[Material to process Boundary: Start]
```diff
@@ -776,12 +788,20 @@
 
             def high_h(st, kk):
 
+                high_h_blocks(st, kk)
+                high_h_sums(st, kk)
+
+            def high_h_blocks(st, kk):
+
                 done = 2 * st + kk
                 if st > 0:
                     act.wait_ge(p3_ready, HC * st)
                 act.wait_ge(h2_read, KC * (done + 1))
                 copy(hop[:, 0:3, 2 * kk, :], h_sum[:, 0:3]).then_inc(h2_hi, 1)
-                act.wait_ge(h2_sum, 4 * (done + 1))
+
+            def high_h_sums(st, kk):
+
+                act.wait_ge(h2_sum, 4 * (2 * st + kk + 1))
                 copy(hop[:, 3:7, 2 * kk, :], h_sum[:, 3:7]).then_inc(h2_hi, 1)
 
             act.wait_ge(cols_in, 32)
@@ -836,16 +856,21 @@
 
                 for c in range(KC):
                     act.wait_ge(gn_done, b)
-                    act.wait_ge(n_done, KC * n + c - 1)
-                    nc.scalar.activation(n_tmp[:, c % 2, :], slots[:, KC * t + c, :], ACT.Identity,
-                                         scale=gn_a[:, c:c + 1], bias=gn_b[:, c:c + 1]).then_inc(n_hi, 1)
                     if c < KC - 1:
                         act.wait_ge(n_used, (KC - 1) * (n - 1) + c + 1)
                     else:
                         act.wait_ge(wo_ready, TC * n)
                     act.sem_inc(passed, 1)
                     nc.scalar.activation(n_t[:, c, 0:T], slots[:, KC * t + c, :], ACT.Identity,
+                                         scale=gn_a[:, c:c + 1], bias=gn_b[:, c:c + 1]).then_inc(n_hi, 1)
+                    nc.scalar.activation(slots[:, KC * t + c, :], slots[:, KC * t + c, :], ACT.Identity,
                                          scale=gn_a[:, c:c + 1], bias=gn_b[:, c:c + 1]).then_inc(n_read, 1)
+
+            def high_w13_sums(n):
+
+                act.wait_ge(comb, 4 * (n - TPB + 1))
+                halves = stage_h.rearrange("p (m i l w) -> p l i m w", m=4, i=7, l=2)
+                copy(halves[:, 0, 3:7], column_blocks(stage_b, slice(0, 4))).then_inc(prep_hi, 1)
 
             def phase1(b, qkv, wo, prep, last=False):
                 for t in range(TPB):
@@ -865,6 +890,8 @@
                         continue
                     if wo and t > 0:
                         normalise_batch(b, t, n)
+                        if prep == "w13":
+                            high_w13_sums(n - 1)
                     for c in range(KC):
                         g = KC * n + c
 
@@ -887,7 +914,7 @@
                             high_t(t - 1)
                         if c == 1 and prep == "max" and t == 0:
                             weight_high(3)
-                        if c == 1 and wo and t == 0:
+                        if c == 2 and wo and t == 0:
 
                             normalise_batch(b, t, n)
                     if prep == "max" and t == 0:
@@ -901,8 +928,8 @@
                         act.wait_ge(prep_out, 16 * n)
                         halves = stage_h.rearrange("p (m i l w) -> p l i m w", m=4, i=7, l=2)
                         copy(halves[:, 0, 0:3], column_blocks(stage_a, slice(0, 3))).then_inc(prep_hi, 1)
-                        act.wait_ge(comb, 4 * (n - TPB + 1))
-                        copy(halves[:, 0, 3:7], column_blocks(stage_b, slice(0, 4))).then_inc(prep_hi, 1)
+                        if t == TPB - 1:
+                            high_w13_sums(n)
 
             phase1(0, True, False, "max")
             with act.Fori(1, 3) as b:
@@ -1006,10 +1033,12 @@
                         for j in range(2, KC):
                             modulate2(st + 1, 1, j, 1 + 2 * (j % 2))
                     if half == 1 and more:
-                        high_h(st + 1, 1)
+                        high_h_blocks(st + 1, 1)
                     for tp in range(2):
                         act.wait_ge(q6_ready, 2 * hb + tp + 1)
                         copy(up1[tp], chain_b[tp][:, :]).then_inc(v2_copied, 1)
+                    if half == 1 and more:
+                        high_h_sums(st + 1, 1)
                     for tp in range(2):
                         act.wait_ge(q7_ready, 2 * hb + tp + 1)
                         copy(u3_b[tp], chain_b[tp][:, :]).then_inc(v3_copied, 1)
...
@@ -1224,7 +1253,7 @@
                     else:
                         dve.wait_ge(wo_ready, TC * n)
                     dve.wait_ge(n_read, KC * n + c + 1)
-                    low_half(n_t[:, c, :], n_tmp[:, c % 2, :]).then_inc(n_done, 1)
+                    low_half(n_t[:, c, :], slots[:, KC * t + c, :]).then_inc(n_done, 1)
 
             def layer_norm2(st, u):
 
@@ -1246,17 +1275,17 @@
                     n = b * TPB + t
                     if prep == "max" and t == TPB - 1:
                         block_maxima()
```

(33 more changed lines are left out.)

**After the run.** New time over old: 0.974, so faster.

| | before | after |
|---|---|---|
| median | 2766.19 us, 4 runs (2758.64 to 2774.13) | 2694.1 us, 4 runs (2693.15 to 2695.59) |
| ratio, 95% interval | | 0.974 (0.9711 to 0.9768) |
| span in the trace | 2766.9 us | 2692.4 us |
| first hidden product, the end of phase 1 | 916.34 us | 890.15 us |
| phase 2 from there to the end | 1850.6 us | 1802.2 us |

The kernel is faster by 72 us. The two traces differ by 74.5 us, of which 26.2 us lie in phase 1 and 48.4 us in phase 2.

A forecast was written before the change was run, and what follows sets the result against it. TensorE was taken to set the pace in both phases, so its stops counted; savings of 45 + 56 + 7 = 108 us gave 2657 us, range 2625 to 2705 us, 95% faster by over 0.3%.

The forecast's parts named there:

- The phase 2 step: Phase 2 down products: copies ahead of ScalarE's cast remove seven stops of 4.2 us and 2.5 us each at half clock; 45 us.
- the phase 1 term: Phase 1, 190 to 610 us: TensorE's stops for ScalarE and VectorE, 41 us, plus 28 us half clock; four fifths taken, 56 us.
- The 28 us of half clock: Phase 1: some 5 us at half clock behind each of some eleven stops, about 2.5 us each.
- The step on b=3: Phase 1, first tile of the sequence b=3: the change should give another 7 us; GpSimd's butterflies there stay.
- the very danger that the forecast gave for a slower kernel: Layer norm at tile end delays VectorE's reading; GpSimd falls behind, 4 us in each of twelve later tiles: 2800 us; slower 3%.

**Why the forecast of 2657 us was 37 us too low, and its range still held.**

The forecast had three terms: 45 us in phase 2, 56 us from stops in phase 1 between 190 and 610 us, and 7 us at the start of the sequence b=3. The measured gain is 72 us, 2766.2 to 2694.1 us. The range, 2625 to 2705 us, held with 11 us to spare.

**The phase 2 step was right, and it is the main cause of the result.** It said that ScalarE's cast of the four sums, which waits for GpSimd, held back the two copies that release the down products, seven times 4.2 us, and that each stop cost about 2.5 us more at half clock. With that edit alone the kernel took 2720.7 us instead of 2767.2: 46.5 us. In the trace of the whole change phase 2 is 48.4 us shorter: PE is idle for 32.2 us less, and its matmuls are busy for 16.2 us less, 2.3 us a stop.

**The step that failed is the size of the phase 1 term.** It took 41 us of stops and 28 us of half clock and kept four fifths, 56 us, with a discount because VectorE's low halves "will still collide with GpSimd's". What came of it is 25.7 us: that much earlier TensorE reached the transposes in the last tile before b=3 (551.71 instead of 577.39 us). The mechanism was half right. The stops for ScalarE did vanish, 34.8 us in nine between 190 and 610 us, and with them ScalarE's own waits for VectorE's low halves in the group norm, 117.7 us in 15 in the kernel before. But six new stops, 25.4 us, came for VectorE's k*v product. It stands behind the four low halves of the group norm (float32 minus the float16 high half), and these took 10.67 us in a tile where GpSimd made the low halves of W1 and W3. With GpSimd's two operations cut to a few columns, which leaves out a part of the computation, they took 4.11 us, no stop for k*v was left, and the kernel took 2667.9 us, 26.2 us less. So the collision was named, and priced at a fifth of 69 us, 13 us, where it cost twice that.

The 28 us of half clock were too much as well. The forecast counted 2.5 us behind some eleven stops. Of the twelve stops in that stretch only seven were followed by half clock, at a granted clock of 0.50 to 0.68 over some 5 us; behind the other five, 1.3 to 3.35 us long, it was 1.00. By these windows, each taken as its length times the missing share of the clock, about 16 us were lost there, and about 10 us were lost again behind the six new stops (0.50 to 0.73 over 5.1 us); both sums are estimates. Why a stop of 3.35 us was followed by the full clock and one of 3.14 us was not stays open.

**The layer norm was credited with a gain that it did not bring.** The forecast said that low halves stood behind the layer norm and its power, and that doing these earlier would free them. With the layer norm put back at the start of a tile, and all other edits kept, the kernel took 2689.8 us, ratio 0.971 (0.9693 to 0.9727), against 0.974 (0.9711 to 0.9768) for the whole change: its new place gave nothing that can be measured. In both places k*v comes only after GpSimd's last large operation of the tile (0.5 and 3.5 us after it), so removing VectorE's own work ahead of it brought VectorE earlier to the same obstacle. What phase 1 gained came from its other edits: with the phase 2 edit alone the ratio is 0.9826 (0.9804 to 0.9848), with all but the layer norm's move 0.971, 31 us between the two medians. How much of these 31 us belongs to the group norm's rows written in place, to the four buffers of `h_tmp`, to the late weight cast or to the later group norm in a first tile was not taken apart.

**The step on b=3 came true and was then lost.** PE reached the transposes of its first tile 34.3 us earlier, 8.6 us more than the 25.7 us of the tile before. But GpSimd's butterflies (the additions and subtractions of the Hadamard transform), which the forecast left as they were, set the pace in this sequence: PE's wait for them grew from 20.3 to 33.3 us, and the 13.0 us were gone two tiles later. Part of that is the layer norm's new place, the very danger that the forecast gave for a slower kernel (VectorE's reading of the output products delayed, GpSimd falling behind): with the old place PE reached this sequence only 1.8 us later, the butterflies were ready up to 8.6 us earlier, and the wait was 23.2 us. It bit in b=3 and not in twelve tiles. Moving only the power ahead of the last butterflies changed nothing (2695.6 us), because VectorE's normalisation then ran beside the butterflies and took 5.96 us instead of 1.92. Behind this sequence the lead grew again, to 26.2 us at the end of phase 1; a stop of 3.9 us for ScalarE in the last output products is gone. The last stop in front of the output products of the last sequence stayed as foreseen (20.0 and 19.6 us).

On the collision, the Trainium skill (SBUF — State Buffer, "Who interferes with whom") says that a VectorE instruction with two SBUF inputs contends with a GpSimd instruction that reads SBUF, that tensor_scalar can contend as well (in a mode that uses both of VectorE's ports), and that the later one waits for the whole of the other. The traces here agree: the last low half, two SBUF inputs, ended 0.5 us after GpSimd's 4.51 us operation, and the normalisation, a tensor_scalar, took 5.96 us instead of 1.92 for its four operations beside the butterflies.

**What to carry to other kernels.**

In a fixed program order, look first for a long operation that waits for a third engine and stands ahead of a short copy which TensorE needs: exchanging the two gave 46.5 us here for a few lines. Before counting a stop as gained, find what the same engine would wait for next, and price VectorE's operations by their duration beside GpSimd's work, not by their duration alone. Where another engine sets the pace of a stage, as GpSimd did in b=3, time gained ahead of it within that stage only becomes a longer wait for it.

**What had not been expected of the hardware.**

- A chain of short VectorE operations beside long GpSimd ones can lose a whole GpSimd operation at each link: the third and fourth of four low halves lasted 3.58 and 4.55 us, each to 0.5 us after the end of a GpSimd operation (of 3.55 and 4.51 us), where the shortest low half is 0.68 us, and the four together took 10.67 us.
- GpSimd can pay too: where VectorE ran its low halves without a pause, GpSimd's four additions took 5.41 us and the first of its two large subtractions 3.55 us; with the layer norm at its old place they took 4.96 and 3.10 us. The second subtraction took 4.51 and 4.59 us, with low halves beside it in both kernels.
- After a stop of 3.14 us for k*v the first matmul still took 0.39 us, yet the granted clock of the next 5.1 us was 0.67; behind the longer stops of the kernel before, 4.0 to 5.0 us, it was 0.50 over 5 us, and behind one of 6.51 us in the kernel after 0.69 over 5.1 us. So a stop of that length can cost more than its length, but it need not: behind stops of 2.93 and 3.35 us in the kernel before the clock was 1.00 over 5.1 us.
[Material to process Boundary: End]
### Exercise brief
Go through the data above and return each line containing the string "kernels".

### Solution for this task
**What to carry to other kernels.**
- GpSimd can pay too: where VectorE ran its low halves without a pause, GpSimd's four additions took 5.41 us and the first of its two large subtractions 3.55 us; with the layer norm at its old place they took 4.96 and 3.10 us. The second subtraction took 4.51 and 4.59 us, with low halves beside it in both kernels.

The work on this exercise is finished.